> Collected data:

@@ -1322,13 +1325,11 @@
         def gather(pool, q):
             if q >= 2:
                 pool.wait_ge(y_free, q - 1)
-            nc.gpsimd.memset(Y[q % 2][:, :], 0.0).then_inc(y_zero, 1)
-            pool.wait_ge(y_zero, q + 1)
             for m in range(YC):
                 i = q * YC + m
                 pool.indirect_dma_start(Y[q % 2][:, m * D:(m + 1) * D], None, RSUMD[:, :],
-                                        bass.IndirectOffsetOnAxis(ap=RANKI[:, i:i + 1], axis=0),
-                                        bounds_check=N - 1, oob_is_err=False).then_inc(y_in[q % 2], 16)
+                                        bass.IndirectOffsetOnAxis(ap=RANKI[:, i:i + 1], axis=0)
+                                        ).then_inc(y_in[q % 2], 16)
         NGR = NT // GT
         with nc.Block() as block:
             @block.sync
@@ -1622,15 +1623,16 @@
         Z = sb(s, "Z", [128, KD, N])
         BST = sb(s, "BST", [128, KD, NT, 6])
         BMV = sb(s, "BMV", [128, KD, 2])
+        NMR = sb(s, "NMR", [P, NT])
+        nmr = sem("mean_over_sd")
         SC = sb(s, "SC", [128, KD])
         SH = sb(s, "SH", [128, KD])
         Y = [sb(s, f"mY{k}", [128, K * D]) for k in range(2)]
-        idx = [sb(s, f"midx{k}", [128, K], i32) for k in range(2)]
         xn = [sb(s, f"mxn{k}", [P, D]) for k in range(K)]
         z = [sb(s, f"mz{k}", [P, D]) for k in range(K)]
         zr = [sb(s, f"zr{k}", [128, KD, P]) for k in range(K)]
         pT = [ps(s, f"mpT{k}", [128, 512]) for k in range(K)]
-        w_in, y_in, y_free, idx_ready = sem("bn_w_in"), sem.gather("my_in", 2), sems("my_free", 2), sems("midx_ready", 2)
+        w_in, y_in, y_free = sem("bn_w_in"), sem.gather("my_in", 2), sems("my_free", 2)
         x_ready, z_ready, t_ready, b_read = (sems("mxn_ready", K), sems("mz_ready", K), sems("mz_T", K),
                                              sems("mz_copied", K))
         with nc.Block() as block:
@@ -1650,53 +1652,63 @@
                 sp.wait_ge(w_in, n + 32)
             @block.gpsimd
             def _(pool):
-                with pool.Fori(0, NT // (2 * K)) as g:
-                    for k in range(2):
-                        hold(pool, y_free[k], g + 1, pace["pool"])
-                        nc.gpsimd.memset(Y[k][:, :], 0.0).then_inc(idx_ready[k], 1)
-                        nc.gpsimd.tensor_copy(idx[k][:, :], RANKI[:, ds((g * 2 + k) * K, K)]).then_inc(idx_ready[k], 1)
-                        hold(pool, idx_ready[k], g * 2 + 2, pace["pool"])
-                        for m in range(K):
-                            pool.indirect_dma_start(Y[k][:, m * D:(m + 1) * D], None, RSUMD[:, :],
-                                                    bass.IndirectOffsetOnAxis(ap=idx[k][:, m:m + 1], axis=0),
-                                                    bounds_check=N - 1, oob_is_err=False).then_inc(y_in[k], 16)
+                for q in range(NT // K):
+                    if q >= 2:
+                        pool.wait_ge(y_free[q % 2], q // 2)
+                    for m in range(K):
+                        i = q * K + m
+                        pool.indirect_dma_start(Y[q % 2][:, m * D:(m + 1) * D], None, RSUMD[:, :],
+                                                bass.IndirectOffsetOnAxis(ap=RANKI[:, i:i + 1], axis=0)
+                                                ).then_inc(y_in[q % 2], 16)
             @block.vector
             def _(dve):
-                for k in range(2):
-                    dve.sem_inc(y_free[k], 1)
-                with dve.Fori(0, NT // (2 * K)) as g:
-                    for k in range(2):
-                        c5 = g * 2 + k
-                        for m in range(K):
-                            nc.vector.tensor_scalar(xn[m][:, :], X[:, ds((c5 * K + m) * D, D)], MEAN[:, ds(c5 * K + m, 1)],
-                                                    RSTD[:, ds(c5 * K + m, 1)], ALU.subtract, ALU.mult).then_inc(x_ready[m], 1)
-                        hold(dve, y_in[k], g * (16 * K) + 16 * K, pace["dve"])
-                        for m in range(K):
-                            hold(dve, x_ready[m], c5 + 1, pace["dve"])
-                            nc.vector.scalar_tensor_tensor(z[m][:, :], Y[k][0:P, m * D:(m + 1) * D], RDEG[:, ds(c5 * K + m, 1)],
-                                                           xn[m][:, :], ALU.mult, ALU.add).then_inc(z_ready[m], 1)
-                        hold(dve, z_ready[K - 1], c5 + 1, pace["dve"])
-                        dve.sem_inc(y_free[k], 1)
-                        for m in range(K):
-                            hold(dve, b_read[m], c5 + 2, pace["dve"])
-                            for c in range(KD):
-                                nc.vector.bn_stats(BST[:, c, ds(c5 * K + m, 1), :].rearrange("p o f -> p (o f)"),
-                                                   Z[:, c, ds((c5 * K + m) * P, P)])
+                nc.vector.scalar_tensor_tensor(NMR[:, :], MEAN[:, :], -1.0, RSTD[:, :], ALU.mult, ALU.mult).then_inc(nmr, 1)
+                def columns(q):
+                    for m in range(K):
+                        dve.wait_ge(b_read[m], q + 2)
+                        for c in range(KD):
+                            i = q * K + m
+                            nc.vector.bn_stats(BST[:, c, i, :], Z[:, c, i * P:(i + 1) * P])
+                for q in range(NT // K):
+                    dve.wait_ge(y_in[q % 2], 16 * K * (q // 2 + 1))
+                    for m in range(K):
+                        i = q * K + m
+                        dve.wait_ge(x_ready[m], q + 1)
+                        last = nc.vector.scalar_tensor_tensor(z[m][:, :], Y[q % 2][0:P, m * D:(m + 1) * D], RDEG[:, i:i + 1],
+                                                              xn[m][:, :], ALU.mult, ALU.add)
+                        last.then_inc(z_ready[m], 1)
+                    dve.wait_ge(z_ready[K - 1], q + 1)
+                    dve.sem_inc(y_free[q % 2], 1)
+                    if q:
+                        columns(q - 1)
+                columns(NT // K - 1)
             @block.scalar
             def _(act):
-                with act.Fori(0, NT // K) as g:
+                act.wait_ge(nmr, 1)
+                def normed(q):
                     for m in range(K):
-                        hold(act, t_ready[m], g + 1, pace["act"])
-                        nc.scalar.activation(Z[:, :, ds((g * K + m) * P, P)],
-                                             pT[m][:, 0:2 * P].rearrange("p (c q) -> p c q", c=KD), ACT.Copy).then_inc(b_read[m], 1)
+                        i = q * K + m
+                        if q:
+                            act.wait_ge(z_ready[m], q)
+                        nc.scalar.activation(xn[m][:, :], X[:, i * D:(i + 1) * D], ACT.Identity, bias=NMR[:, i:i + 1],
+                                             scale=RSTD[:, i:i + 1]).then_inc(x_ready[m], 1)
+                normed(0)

> EXERCISE DETAILS:
This task calls for every entry above to be transcribed exactly.

> YOUR RESPONSE:
@@ -1322,13 +1325,11 @@
         def gather(pool, q):
             if q >= 2:
                 pool.wait_ge(y_free, q - 1)
-            nc.gpsimd.memset(Y[q % 2][:, :], 0.0).then_inc(y_zero, 1)
-            pool.wait_ge(y_zero, q + 1)
             for m in range(YC):
                 i = q * YC + m
                 pool.indirect_dma_start(Y[q % 2][:, m * D:(m + 1) * D], None, RSUMD[:, :],
-                                        bass.IndirectOffsetOnAxis(ap=RANKI[:, i:i + 1], axis=0),
-                                        bounds_check=N - 1, oob_is_err=False).then_inc(y_in[q % 2], 16)
+                                        bass.IndirectOffsetOnAxis(ap=RANKI[:, i:i + 1], axis=0)
+                                        ).then_inc(y_in[q % 2], 16)
         NGR = NT // GT
         with nc.Block() as block:
             @block.sync
@@ -1622,15 +1623,16 @@
         Z = sb(s, "Z", [128, KD, N])
         BST = sb(s, "BST", [128, KD, NT, 6])
         BMV = sb(s, "BMV", [128, KD, 2])
+        NMR = sb(s, "NMR", [P, NT])
+        nmr = sem("mean_over_sd")
         SC = sb(s, "SC", [128, KD])
         SH = sb(s, "SH", [128, KD])
         Y = [sb(s, f"mY{k}", [128, K * D]) for k in range(2)]
-        idx = [sb(s, f"midx{k}", [128, K], i32) for k in range(2)]
         xn = [sb(s, f"mxn{k}", [P, D]) for k in range(K)]
         z = [sb(s, f"mz{k}", [P, D]) for k in range(K)]
         zr = [sb(s, f"zr{k}", [128, KD, P]) for k in range(K)]
         pT = [ps(s, f"mpT{k}", [128, 512]) for k in range(K)]
-        w_in, y_in, y_free, idx_ready = sem("bn_w_in"), sem.gather("my_in", 2), sems("my_free", 2), sems("midx_ready", 2)
+        w_in, y_in, y_free = sem("bn_w_in"), sem.gather("my_in", 2), sems("my_free", 2)
         x_ready, z_ready, t_ready, b_read = (sems("mxn_ready", K), sems("mz_ready", K), sems("mz_T", K),
                                              sems("mz_copied", K))
         with nc.Block() as block:
@@ -1650,53 +1652,63 @@
                 sp.wait_ge(w_in, n + 32)
             @block.gpsimd
             def _(pool):
-                with pool.Fori(0, NT // (2 * K)) as g:
-                    for k in range(2):
-                        hold(pool, y_free[k], g + 1, pace["pool"])
-                        nc.gpsimd.memset(Y[k][:, :], 0.0).then_inc(idx_ready[k], 1)
-                        nc.gpsimd.tensor_copy(idx[k][:, :], RANKI[:, ds((g * 2 + k) * K, K)]).then_inc(idx_ready[k], 1)
-                        hold(pool, idx_ready[k], g * 2 + 2, pace["pool"])
-                        for m in range(K):
-                            pool.indirect_dma_start(Y[k][:, m * D:(m + 1) * D], None, RSUMD[:, :],
-                                                    bass.IndirectOffsetOnAxis(ap=idx[k][:, m:m + 1], axis=0),
-                                                    bounds_check=N - 1, oob_is_err=False).then_inc(y_in[k], 16)
+                for q in range(NT // K):
+                    if q >= 2:
+                        pool.wait_ge(y_free[q % 2], q // 2)
+                    for m in range(K):
+                        i = q * K + m
+                        pool.indirect_dma_start(Y[q % 2][:, m * D:(m + 1) * D], None, RSUMD[:, :],
+                                                bass.IndirectOffsetOnAxis(ap=RANKI[:, i:i + 1], axis=0)
+                                                ).then_inc(y_in[q % 2], 16)
             @block.vector
             def _(dve):
-                for k in range(2):
-                    dve.sem_inc(y_free[k], 1)
-                with dve.Fori(0, NT // (2 * K)) as g:
-                    for k in range(2):
-                        c5 = g * 2 + k
-                        for m in range(K):
-                            nc.vector.tensor_scalar(xn[m][:, :], X[:, ds((c5 * K + m) * D, D)], MEAN[:, ds(c5 * K + m, 1)],
-                                                    RSTD[:, ds(c5 * K + m, 1)], ALU.subtract, ALU.mult).then_inc(x_ready[m], 1)
-                        hold(dve, y_in[k], g * (16 * K) + 16 * K, pace["dve"])
-                        for m in range(K):
-                            hold(dve, x_ready[m], c5 + 1, pace["dve"])
-                            nc.vector.scalar_tensor_tensor(z[m][:, :], Y[k][0:P, m * D:(m + 1) * D], RDEG[:, ds(c5 * K + m, 1)],
-                                                           xn[m][:, :], ALU.mult, ALU.add).then_inc(z_ready[m], 1)
-                        hold(dve, z_ready[K - 1], c5 + 1, pace["dve"])
-                        dve.sem_inc(y_free[k], 1)
-                        for m in range(K):
-                            hold(dve, b_read[m], c5 + 2, pace["dve"])
-                            for c in range(KD):
-                                nc.vector.bn_stats(BST[:, c, ds(c5 * K + m, 1), :].rearrange("p o f -> p (o f)"),
-                                                   Z[:, c, ds((c5 * K + m) * P, P)])
+                nc.vector.scalar_tensor_tensor(NMR[:, :], MEAN[:, :], -1.0, RSTD[:, :], ALU.mult, ALU.mult).then_inc(nmr, 1)
+                def columns(q):
+                    for m in range(K):
+                        dve.wait_ge(b_read[m], q + 2)
+                        for c in range(KD):
+                            i = q * K + m
+                            nc.vector.bn_stats(BST[:, c, i, :], Z[:, c, i * P:(i + 1) * P])
+                for q in range(NT // K):
+                    dve.wait_ge(y_in[q % 2], 16 * K * (q // 2 + 1))
+                    for m in range(K):
+                        i = q * K + m
+                        dve.wait_ge(x_ready[m], q + 1)
+                        last = nc.vector.scalar_tensor_tensor(z[m][:, :], Y[q % 2][0:P, m * D:(m + 1) * D], RDEG[:, i:i + 1],
+                                                              xn[m][:, :], ALU.mult, ALU.add)
+                        last.then_inc(z_ready[m], 1)
+                    dve.wait_ge(z_ready[K - 1], q + 1)
+                    dve.sem_inc(y_free[q % 2], 1)
+                    if q:
+                        columns(q - 1)
+                columns(NT // K - 1)
             @block.scalar
             def _(act):
-                with act.Fori(0, NT // K) as g:
+                act.wait_ge(nmr, 1)
+                def normed(q):
                     for m in range(K):
-                        hold(act, t_ready[m], g + 1, pace["act"])
-                        nc.scalar.activation(Z[:, :, ds((g * K + m) * P, P)],
-                                             pT[m][:, 0:2 * P].rearrange("p (c q) -> p c q", c=KD), ACT.Copy).then_inc(b_read[m], 1)
+                        i = q * K + m
+                        if q:
+                            act.wait_ge(z_ready[m], q)
+                        nc.scalar.activation(xn[m][:, :], X[:, i * D:(i + 1) * D], ACT.Identity, bias=NMR[:, i:i + 1],
+                                             scale=RSTD[:, i:i + 1]).then_inc(x_ready[m], 1)
+                normed(0)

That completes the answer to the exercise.